The Company is required to reimburse Aventis, which is paying the expenses of the Amgen and Kirin-Amgen litigations relating to Dynepo, for 50% of the expenses. Aventis is also entitled to deduct up to 50% of any royalties due to the Company from the sale of Dynepo until Aventis has recouped the full amount of TKT's share of litigation expenses. The Company currently estimates that its share of the expenses associated with the litigation will total between approximately $5,000,000 and $10,000,000 by the time the matter is finally adjudicated.

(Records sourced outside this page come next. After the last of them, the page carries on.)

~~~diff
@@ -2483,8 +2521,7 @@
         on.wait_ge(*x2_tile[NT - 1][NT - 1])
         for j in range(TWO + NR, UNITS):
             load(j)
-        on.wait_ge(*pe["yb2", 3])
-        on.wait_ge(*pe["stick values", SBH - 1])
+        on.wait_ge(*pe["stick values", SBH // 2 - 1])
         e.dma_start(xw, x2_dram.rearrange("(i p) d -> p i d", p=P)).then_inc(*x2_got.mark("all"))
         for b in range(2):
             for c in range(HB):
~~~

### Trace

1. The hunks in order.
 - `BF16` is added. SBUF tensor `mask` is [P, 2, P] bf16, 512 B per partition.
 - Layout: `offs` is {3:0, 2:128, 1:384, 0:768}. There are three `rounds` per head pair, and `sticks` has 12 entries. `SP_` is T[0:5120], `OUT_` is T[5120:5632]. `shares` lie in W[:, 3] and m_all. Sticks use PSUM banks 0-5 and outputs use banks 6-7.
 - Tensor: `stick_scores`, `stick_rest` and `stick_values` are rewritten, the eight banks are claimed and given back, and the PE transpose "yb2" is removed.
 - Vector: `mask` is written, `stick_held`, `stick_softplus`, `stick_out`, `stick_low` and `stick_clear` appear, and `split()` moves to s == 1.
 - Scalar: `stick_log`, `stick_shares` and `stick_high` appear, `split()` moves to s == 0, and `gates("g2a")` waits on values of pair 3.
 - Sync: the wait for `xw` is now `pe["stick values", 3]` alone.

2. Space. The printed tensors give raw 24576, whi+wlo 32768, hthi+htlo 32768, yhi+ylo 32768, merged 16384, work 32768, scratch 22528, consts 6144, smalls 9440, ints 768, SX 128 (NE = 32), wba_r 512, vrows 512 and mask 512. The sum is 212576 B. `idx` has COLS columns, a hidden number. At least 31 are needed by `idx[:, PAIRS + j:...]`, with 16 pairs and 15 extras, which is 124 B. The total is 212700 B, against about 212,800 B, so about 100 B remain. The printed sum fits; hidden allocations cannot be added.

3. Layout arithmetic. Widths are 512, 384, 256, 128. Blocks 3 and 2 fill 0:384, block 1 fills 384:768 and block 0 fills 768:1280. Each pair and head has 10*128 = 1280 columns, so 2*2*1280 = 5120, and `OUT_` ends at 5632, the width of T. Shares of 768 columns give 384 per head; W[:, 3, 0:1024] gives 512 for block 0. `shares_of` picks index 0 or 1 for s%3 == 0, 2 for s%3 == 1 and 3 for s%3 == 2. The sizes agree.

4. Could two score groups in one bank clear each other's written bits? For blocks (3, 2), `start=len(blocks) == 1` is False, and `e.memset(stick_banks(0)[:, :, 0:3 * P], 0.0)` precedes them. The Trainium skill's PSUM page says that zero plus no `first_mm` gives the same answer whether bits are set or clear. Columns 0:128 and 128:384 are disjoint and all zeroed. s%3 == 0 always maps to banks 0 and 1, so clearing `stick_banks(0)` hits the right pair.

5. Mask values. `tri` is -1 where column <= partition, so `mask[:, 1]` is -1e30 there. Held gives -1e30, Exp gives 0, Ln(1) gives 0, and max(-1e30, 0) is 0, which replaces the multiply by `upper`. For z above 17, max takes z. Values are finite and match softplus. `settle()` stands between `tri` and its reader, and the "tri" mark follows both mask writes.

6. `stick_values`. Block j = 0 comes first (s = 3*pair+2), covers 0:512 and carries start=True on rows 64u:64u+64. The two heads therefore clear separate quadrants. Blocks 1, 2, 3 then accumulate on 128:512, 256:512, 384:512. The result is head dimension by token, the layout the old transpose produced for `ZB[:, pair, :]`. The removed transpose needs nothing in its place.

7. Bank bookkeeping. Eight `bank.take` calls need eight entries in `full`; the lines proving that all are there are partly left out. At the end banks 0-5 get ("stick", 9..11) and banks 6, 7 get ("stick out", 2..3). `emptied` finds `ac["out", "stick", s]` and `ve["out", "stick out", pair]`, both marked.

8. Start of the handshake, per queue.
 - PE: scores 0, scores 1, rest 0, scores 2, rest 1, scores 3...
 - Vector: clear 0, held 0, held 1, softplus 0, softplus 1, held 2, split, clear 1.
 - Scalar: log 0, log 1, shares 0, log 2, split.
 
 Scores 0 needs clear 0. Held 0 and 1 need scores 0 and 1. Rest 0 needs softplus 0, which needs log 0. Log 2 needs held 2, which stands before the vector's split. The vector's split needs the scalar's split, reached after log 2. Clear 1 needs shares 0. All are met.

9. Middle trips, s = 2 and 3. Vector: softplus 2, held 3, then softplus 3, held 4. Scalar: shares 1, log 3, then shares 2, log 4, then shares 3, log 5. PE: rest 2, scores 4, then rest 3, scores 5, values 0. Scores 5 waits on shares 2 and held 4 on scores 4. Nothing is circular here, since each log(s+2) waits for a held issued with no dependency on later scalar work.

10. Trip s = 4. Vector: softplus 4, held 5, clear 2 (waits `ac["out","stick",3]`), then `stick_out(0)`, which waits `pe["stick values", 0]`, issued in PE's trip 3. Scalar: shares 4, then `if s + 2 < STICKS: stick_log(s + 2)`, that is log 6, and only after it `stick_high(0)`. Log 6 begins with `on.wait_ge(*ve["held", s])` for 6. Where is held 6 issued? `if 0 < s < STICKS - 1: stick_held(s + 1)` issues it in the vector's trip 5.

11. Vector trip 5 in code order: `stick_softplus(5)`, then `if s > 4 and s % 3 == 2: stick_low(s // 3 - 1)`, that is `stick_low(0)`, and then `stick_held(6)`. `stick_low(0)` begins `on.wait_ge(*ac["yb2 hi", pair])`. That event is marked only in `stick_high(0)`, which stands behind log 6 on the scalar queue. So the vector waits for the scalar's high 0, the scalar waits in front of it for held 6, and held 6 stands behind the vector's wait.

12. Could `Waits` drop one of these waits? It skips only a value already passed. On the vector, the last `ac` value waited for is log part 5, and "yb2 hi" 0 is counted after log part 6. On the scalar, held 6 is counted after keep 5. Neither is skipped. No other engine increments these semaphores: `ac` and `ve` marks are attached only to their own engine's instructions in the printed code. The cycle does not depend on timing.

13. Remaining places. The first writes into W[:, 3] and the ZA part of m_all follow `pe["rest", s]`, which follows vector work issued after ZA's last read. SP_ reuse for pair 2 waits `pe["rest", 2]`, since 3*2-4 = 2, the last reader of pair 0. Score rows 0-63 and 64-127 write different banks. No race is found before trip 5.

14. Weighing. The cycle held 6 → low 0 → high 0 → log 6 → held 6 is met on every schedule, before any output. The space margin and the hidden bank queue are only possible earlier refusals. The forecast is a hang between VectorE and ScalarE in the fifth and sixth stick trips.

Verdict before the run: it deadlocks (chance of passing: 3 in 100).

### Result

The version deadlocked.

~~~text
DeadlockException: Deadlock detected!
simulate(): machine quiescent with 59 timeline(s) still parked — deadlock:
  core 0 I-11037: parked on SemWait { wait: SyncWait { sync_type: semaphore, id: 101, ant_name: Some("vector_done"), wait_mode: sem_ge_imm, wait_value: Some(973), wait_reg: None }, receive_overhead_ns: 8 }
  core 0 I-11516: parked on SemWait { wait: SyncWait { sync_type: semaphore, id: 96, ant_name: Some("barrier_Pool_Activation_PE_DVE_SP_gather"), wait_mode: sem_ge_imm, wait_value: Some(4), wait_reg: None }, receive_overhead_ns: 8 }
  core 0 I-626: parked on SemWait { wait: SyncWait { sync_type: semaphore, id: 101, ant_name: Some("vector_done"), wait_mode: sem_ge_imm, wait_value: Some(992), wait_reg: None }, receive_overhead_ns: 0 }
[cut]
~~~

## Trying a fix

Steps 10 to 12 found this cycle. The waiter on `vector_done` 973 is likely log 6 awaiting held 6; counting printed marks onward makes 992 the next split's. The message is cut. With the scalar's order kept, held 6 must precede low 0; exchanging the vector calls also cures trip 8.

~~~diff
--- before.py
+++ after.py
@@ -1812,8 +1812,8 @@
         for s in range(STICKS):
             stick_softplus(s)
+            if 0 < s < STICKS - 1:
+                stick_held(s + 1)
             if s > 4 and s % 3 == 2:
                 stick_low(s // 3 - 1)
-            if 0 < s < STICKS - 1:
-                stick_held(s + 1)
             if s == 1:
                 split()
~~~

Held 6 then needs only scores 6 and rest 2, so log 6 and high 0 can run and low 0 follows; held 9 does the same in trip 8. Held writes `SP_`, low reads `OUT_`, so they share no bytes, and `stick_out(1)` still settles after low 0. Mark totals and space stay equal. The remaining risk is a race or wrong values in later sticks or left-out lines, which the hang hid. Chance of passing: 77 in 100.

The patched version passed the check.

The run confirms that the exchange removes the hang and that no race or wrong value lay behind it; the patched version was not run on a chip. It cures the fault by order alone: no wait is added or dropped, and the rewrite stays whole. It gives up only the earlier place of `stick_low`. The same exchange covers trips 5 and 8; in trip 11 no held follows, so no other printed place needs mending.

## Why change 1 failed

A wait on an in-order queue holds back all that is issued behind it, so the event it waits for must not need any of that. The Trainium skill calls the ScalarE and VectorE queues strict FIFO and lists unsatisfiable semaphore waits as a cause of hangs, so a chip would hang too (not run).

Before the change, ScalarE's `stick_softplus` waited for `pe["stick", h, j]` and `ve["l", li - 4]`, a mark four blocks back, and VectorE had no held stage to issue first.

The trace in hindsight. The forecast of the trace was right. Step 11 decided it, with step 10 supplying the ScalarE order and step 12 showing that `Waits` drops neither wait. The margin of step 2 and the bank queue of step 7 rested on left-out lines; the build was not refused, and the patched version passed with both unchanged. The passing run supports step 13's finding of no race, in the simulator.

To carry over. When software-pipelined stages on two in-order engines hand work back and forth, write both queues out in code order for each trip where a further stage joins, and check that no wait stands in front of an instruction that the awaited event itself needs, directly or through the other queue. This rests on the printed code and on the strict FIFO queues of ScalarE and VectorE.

In January 2003, Applied Research Systems ARS Holdings, N.V., a wholly owned subsidiary of Serono, commenced an action against TKT in the District Court at The Hague in the Netherlands claiming that Replagal infringes one of Serono's European patents.

The Serono patent relates to Serono's approach to gene activation. In January 2002, the European Patent Office revoked the Serono patent on grounds of invalidity due to non-enablement. Serono has appealed the revocation to the Technical Board of Appeal at the European Patent Office.

The Company can provide no assurance as to the outcome of these proceedings. A decision by a court in the United States or in any other jurisdiction in a manner adverse to the Company could have a material adverse effect on the Company's business, financial condition, and results of operations.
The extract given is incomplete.